Thanks once again to TB0ne for the advice. chcase looks useful for future use but I am not allowed the luxury of ripping out the white spaces on the existing server as the users will have something to say about that!
The use of a GUI is also not an option since there are literally thousands of file trees to go through – each of which may contain a Photos directory. (Plus I haven’t installed any GUI on the machine; it being a server.)

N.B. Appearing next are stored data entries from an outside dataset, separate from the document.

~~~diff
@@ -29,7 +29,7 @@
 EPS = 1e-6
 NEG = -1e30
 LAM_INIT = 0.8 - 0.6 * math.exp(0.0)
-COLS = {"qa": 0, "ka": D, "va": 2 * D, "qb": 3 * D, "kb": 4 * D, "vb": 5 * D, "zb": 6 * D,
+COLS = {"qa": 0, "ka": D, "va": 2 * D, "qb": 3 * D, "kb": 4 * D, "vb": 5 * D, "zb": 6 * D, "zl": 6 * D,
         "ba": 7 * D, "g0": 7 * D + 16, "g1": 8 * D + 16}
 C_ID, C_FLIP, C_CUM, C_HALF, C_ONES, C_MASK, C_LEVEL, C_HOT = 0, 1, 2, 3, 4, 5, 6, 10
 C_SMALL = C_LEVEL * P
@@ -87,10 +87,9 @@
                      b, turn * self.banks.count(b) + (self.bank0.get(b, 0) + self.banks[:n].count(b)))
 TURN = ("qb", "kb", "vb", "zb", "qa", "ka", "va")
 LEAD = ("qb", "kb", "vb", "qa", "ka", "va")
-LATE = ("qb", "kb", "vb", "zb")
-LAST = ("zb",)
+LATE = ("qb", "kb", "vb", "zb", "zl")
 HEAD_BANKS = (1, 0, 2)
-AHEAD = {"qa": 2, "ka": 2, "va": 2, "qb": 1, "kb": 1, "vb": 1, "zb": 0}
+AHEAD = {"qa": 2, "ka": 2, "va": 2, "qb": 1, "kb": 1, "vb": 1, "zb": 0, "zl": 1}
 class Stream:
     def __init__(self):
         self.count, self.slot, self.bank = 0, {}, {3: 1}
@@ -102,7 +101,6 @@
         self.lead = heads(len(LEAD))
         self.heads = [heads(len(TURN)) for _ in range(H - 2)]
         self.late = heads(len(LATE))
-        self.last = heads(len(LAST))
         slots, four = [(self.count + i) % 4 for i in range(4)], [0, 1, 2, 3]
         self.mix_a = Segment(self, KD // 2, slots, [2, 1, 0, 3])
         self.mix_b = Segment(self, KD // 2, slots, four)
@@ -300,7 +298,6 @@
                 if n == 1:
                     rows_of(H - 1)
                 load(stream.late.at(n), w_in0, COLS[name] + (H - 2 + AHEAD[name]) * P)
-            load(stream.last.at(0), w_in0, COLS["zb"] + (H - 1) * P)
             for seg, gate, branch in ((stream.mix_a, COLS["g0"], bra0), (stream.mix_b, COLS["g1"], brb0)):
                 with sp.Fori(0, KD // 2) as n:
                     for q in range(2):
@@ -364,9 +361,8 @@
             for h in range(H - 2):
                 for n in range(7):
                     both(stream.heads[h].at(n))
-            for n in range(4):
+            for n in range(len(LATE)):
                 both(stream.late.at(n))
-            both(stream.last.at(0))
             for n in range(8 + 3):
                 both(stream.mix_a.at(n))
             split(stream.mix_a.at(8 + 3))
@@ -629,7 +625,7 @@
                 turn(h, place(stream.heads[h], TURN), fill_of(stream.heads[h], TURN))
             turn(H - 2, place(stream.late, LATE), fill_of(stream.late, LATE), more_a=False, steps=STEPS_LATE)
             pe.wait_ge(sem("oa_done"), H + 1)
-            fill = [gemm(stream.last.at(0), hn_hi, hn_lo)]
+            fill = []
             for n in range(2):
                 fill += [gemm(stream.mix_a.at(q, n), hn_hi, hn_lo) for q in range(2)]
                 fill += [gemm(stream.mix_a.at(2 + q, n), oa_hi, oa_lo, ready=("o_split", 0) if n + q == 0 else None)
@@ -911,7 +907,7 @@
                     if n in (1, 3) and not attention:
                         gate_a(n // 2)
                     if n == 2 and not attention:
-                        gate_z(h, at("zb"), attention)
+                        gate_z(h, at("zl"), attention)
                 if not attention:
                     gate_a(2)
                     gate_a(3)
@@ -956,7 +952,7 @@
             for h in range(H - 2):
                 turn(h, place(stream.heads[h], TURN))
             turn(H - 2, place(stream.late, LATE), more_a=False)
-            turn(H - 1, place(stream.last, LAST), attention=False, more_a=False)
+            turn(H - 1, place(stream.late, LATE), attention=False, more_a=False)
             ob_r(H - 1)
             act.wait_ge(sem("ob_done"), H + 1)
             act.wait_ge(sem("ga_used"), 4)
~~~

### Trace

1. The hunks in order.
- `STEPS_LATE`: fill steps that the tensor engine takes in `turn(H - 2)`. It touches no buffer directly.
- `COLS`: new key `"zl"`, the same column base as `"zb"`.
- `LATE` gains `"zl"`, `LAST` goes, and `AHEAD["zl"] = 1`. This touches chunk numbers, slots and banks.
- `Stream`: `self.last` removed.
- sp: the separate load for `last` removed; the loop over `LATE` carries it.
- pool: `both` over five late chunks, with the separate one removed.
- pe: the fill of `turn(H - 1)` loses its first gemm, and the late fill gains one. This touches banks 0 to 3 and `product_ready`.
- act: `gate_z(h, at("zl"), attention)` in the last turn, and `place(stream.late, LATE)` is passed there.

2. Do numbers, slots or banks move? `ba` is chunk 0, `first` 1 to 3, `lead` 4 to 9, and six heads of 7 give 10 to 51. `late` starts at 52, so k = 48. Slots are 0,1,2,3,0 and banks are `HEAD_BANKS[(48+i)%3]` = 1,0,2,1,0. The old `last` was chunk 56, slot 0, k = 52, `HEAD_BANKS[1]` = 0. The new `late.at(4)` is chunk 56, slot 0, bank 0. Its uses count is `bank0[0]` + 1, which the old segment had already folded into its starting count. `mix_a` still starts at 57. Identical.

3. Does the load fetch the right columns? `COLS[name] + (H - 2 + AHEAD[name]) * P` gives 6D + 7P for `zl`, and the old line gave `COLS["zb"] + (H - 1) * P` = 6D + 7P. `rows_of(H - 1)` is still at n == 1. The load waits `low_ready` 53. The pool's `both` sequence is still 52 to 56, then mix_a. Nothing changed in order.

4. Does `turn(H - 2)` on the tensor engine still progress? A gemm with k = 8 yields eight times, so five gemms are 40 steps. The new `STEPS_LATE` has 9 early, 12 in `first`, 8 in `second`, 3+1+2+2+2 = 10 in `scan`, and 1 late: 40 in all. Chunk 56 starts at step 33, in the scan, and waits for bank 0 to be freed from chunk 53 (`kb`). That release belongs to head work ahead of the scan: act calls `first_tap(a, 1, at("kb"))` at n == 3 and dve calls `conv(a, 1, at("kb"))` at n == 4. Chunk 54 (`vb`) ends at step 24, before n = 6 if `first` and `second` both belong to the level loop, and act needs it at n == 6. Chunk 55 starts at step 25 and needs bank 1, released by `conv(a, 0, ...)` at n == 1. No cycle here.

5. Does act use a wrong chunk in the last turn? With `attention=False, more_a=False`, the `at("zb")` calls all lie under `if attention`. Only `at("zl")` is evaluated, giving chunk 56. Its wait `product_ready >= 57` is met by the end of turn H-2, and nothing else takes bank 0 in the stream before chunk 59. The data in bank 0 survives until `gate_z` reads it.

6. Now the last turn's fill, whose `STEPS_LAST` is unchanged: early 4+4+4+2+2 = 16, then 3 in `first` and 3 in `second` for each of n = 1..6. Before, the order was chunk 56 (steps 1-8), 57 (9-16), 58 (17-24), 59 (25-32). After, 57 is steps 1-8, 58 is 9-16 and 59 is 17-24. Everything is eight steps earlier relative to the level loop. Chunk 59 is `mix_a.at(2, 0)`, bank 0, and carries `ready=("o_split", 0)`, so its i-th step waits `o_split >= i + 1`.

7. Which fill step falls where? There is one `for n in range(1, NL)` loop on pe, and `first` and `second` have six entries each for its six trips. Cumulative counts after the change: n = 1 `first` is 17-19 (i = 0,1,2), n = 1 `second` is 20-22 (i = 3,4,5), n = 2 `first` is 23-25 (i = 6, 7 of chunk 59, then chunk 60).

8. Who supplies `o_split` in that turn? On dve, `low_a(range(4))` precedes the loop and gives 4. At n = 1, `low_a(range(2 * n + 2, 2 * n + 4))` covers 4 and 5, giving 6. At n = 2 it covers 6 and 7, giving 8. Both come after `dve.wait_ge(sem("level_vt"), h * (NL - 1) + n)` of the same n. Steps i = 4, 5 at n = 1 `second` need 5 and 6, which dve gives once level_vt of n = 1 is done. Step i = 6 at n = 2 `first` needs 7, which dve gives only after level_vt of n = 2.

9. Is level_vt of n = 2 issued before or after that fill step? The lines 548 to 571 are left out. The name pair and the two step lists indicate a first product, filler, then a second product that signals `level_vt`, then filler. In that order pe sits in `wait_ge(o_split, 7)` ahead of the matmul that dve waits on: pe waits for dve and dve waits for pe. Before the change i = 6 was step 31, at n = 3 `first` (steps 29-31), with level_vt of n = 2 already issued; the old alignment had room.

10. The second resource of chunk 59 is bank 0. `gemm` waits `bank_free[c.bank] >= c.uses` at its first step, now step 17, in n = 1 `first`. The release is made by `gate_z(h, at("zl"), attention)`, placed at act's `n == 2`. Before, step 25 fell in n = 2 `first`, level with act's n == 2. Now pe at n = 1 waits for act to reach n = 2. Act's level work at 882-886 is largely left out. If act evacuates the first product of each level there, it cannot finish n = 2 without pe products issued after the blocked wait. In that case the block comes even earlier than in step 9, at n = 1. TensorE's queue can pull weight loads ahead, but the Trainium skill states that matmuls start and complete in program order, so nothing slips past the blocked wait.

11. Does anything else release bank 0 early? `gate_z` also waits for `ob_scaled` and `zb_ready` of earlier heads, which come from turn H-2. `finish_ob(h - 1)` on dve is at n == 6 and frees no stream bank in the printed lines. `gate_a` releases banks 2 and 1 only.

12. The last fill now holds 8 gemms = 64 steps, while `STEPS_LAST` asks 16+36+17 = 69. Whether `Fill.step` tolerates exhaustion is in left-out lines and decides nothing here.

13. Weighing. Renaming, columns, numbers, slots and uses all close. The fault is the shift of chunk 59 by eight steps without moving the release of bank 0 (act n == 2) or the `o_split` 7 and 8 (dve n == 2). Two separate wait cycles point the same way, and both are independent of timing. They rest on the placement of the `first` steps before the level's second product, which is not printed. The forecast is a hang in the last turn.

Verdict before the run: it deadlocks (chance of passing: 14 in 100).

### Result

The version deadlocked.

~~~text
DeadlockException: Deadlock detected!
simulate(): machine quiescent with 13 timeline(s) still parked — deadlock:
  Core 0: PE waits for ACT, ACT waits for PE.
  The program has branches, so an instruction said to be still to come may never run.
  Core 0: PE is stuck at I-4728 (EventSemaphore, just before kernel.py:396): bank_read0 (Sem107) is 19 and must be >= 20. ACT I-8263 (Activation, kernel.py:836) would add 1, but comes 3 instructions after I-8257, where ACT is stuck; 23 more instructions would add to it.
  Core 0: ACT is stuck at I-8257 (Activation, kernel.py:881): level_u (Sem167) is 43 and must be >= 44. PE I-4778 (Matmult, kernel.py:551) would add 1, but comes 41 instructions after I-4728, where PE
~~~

So to the problem as it remains now. I have substituted letters a, b, c, etc in place of the original characters in the file paths below but the white spaces are in the exact places that came from my session dump. This was done on a small sample of file trees copied into a safe testing area away from live data on the live server! I used sed as suggested here:-
http://mindspill.net/computing/linux...-with-sed.html
Using find with sed to show where a directory called Photos is gives a result thus:-
myname@myserver:~$ echo `find /aaaa/bbbbbbbbbb/ccccccccccccccc -name Photos | sed 's/ /\\ /g'`
/aaaa/bbbbbbbbbb/ccccccccccccccc/ddddddddd/eeeee ffff ffff fff ffffff fff ffffff ffff/gg ggg/Photos
Trying to use this result for cp comes up with errors which I assume is because it can’t handle the white spaces thus:-
myname@myserver:~$ cp -r `find /aaaa/bbbbbbbbb/cccccccccccccccc -name Photos | sed 's/ /\\ /g'` /aaaa/bbbbbbbbbb/dump/
cp: cannot stat `/aaaa/bbbbbbbbb/cccccccccccccccc/ddddddddd/eeeee': No such file or directory
cp: cannot stat `ffff': No such file or directory
cp: cannot stat `ffff': No such file or directory
cp: cannot stat `fff': No such file or directory
cp: cannot stat `ffffff': No such file or directory
cp: cannot stat `fff': No such file or directory
cp: cannot stat `ffffff': No such file or directory
cp: cannot stat `ffff/gg': No such file or directory
cp: cannot stat `ggg/Photos*': No such file or directory
I wondered if the output of the find needed to have escapes before each white space and so tried this:-
myname@myserver:~$ echo `find /aaaa/bbbbbbbbbb/ccccccccccccccc -name Photos | sed 's/ /\\\ /g'`
/aaaa/bbbbbbbbbb/ccccccccccccccc/ddddddddd/eeeee\ ffff\ ffff\ fff\ ffffff\ fff\ ffffff\ ffff/gg\ ggg/Photos
So far so good but still it seems that cp can’t cope:-
myname@myserver:~$ cp -r `find /aaaa/bbbbbbbbb/cccccccccccccccc -name Photos | sed 's/ /\\\ /g'` /aaaa/bbbbbbbbbb/dump/
cp: cannot stat `/aaaa/bbbbbbbbb/cccccccccccccccc/ddddddddd/eeeee\\': No such file or directory
cp: cannot stat `ffff\\': No such file or directory
cp: cannot stat `ffff\\': No such file or directory
cp: cannot stat `fff\\': No such file or directory
cp: cannot stat `ffffff\\': No such file or directory
cp: cannot stat `fff\\': No such file or directory
cp: cannot stat `ffffff\\': No such file or directory
cp: cannot stat `ffff/gg\\': No such file or directory
cp: cannot stat `ggg/Photos*': No such file or directory
yet if I try to copy the files by manually typing in the path, it works OK thus:-
myname@myserver:~$ cp -r /aaaa/bbbbbbbbb/cccccccccccccccc/ddddddddd/eeeee\ ffff\ ffff\ fff\ ffffff\ fff\ ffffff\ ffff/gg\ ggg/Photos/ /aaaa/bbbbbbbbbb/dump/
Clearly I still haven’t cracked this problem and so can’t progress to writing a script to work on the real data. Anyone any ideas what I’m doing wrong? Or is there a completely different approach which might work?